* **Dataset entries**:

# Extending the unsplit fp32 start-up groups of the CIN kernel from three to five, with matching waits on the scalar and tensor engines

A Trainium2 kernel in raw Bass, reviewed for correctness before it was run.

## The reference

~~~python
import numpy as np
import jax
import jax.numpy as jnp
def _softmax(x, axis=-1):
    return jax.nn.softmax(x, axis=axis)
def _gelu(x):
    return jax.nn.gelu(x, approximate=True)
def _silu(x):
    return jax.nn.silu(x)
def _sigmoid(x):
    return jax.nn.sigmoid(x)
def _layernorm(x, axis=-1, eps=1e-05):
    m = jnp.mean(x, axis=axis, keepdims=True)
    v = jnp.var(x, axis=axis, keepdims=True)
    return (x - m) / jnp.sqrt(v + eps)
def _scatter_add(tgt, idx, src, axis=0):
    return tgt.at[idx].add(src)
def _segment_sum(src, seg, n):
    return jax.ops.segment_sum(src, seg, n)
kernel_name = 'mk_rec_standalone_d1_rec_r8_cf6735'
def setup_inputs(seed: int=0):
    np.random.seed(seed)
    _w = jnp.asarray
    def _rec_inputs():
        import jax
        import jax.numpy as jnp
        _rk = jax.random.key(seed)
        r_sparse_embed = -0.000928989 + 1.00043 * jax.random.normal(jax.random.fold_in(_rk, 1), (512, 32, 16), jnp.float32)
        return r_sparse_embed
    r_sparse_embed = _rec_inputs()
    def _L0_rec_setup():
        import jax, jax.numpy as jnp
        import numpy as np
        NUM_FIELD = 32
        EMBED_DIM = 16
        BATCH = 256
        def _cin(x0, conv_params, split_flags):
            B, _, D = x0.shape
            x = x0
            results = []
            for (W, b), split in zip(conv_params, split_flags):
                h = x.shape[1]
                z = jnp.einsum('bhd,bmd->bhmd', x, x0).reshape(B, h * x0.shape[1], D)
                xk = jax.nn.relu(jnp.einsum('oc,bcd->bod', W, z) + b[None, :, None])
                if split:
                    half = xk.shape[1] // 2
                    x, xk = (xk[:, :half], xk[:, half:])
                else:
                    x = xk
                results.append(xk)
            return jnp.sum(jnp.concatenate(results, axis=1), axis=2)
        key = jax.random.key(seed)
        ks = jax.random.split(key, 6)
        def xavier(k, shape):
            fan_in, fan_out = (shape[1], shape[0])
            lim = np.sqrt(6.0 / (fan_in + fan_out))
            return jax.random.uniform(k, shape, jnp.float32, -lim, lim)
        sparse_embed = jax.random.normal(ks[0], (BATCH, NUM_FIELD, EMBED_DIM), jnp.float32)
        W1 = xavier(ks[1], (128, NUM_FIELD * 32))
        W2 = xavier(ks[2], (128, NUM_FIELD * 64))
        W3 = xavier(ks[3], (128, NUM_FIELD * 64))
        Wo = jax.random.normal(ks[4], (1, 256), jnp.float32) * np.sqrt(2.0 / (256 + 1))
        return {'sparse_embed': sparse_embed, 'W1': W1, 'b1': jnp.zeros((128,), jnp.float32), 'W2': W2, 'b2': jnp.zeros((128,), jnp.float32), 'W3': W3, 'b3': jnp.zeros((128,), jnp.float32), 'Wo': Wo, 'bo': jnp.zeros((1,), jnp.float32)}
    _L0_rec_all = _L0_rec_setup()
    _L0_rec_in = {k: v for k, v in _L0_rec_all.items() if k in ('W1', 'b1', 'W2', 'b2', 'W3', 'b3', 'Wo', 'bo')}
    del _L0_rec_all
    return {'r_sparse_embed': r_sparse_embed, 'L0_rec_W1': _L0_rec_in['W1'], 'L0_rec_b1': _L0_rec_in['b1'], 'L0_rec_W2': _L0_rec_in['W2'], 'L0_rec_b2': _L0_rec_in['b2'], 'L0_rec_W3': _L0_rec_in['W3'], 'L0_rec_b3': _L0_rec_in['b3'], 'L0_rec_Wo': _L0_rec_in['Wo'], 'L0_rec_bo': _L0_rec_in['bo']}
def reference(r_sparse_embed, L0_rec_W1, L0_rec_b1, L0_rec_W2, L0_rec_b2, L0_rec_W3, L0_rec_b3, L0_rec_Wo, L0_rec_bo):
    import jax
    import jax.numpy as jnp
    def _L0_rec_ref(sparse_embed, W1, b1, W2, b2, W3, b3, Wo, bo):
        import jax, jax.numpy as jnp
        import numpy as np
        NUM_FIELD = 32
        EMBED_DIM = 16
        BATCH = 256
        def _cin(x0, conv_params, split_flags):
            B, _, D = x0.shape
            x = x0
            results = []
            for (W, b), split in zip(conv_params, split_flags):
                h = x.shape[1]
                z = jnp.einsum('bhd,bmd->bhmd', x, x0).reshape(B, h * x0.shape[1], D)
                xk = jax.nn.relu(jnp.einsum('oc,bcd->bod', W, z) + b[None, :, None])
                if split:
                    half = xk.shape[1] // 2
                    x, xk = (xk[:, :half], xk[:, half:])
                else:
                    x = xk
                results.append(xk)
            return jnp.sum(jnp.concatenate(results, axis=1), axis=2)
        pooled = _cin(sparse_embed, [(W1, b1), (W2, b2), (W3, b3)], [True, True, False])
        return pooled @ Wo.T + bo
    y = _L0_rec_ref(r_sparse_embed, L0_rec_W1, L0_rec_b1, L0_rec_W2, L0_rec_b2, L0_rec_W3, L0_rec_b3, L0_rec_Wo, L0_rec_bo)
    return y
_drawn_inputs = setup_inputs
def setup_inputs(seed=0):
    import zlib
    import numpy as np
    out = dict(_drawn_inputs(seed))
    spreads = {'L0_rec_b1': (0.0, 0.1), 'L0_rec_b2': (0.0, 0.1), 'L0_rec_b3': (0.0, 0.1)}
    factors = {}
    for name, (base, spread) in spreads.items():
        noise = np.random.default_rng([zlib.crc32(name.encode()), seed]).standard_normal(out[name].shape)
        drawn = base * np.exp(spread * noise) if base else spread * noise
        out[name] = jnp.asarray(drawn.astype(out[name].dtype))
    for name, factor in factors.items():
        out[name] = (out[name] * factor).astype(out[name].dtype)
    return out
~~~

* **WORK REQUIRED**: Copy task for the entries above: every line with the string "base".

* **OUTPUT BELOW**:
    for name, (base, spread) in spreads.items():
        drawn = base * np.exp(spread * noise) if base else spread * noise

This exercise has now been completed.